WEEKLY CLIMATE NEWS
22-26 December 2014
DataStreme Earth's Climate Systems will return for Spring 2015
with new Investigations files starting during Preview Week, Monday, 19
January 2015. All the current online website products, including
updated issues of Weekly Climate News, will
continue to be available throughout the winter break period.
Happy Holidays to you and yours from the AMS DS Earth's
Climate Systems Central Staff!
Ed Hopkins
ITEMS OF
INTEREST
- Holiday lights seen from space -- Scientists at NASA's Goddard Space Flight Center recently released satellite images and a report detailing how holiday lights in various cities around the United States are emitting increased light intensity that is detectable by the Visible Infrared Imaging Radiometer Suite sensor onboard the NASA/NOAA Suomi NPP satellite. The nighttime images clearly indicate brighter and more intense light emanating from several metropolitan areas in the Middle Atlantic States and in southern California beginning by Black Friday (after Thanksgiving) and continuing through New Years Day In addition, several cities in the Middle East had increased illumination during the holy month of Ramadan. [NASA Goddard Space Flight Center ]
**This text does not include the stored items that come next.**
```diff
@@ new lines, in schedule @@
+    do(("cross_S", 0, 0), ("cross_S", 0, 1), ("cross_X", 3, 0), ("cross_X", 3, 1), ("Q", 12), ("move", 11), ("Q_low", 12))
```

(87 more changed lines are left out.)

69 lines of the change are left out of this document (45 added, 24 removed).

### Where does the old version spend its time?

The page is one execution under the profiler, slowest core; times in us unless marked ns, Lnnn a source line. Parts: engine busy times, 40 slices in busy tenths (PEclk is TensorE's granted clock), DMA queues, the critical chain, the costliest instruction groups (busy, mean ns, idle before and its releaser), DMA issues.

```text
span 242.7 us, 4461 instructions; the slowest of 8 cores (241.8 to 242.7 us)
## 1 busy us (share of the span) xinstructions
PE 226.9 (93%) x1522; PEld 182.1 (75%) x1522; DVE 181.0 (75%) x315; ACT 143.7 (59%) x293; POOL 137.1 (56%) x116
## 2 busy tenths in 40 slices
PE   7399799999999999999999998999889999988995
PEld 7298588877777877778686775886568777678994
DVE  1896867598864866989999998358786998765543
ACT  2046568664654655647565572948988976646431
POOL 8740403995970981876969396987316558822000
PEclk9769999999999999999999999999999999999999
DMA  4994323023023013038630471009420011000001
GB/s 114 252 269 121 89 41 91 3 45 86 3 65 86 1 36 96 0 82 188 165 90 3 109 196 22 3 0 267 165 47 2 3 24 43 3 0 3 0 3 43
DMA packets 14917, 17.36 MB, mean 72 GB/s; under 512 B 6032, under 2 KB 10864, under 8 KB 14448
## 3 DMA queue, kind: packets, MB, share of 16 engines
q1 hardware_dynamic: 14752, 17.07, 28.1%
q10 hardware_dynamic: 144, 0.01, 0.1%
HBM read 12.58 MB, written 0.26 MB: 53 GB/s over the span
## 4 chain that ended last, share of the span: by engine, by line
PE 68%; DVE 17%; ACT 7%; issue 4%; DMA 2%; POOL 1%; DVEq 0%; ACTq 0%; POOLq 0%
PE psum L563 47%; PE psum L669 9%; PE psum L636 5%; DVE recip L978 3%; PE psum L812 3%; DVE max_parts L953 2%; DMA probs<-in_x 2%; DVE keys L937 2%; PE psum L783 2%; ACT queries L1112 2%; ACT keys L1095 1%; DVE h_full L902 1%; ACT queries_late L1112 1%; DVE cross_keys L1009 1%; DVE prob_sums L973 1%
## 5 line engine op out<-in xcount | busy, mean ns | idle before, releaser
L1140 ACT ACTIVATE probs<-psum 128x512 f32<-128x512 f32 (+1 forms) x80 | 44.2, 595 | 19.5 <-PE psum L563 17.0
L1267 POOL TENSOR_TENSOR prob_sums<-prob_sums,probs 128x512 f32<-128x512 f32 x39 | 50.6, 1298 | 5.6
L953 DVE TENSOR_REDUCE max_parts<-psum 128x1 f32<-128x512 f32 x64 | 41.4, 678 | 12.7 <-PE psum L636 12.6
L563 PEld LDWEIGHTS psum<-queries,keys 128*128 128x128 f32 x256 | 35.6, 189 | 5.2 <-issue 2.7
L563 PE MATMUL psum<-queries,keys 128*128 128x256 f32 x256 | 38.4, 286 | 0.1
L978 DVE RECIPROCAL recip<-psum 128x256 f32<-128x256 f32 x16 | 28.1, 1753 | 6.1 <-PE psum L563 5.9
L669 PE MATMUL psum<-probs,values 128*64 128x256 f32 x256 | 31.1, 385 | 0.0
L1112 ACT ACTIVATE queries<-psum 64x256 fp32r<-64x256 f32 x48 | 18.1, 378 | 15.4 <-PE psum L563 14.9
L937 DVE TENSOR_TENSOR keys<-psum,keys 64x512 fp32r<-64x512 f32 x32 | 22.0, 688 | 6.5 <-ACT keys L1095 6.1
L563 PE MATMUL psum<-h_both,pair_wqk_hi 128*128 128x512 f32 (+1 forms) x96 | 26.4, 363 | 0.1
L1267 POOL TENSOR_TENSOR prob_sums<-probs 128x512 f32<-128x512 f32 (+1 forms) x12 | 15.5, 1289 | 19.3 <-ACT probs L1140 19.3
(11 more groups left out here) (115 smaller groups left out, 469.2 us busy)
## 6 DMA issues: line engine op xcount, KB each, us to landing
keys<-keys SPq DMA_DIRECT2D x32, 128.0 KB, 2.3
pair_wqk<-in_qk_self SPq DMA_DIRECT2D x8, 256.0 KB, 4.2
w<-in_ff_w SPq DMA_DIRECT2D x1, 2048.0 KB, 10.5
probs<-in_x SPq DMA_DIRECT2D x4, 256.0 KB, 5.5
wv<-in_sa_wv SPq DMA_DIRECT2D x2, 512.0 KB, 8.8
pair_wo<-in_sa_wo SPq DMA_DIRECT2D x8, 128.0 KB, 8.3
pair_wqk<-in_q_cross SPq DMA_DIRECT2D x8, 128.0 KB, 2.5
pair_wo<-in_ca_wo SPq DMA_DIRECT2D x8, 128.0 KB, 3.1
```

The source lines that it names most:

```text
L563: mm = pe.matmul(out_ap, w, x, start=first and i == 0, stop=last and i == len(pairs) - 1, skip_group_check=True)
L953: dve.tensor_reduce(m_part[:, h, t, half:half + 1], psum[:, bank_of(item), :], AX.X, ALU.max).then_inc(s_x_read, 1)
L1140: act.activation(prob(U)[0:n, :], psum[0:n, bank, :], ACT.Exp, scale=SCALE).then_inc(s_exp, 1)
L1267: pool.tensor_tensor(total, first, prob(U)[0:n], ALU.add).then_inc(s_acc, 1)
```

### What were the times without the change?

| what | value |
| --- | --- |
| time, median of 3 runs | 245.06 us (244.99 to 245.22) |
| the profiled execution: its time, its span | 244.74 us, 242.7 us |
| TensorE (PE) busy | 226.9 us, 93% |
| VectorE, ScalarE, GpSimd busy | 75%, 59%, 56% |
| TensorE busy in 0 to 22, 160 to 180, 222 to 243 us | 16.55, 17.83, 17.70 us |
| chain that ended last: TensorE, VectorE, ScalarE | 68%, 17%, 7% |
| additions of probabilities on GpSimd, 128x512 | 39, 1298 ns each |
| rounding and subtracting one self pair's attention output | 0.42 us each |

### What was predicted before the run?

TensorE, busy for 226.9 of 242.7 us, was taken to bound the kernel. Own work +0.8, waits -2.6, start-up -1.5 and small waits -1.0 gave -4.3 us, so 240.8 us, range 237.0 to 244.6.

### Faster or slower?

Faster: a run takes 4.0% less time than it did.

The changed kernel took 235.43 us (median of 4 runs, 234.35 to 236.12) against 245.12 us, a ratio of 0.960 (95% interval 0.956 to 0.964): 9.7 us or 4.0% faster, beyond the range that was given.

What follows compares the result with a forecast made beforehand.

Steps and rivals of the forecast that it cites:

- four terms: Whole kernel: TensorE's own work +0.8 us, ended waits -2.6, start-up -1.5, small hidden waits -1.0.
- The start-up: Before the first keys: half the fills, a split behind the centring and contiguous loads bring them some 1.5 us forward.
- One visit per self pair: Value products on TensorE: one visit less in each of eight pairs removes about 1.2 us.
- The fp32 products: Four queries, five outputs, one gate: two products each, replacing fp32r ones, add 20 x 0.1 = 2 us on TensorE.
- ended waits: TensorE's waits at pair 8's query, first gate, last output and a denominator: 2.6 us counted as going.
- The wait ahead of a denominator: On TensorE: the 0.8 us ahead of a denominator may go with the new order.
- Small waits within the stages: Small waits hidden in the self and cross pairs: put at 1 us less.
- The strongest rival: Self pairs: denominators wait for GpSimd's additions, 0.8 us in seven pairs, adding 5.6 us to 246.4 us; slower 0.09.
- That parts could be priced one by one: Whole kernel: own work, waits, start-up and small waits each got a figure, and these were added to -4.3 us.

- Dreaming of a White Christmas -- NOAA's National Climatic Data Center produced a national map showing the climatological probability (in percent) that a snow depth of at least one inch would be observed on the morning of 25 December based upon the 1981-2010 standard 30-year climatological reference interval. This map shows the ratio of the number of times that a particular station experienced a white Christmas during the interval as a probability. For example, Des Moines, IA had only 12 Christmases between 1981 and 2010 when an inch or more snow cover was observed, so the probability that residents of Iowa's capital city would have a white Christmas is 40%. Some locations across the nation are almost certain to have a white Christmas, generally along the Canadian border surrounding the Great Lakes, such as Marquette, MI (with 93%) and in New England, such as at Caribou, ME (87%). Stations at higher elevations in the Rockies also have a higher probability, such as at Flagstaff, AZ with a 65%. Sites close to the oceans typically have a lower probability, as the oceans tend to be relatively warm at this time of year. Santa typically finds tough sledding on his journey to that half of the country south of latitude 40 degrees that is not mountainous, where chances of a white Christmas fall from 50% to 20% or less. You can monitor the current snow cover across North America using a snow chart that is based upon satellite data.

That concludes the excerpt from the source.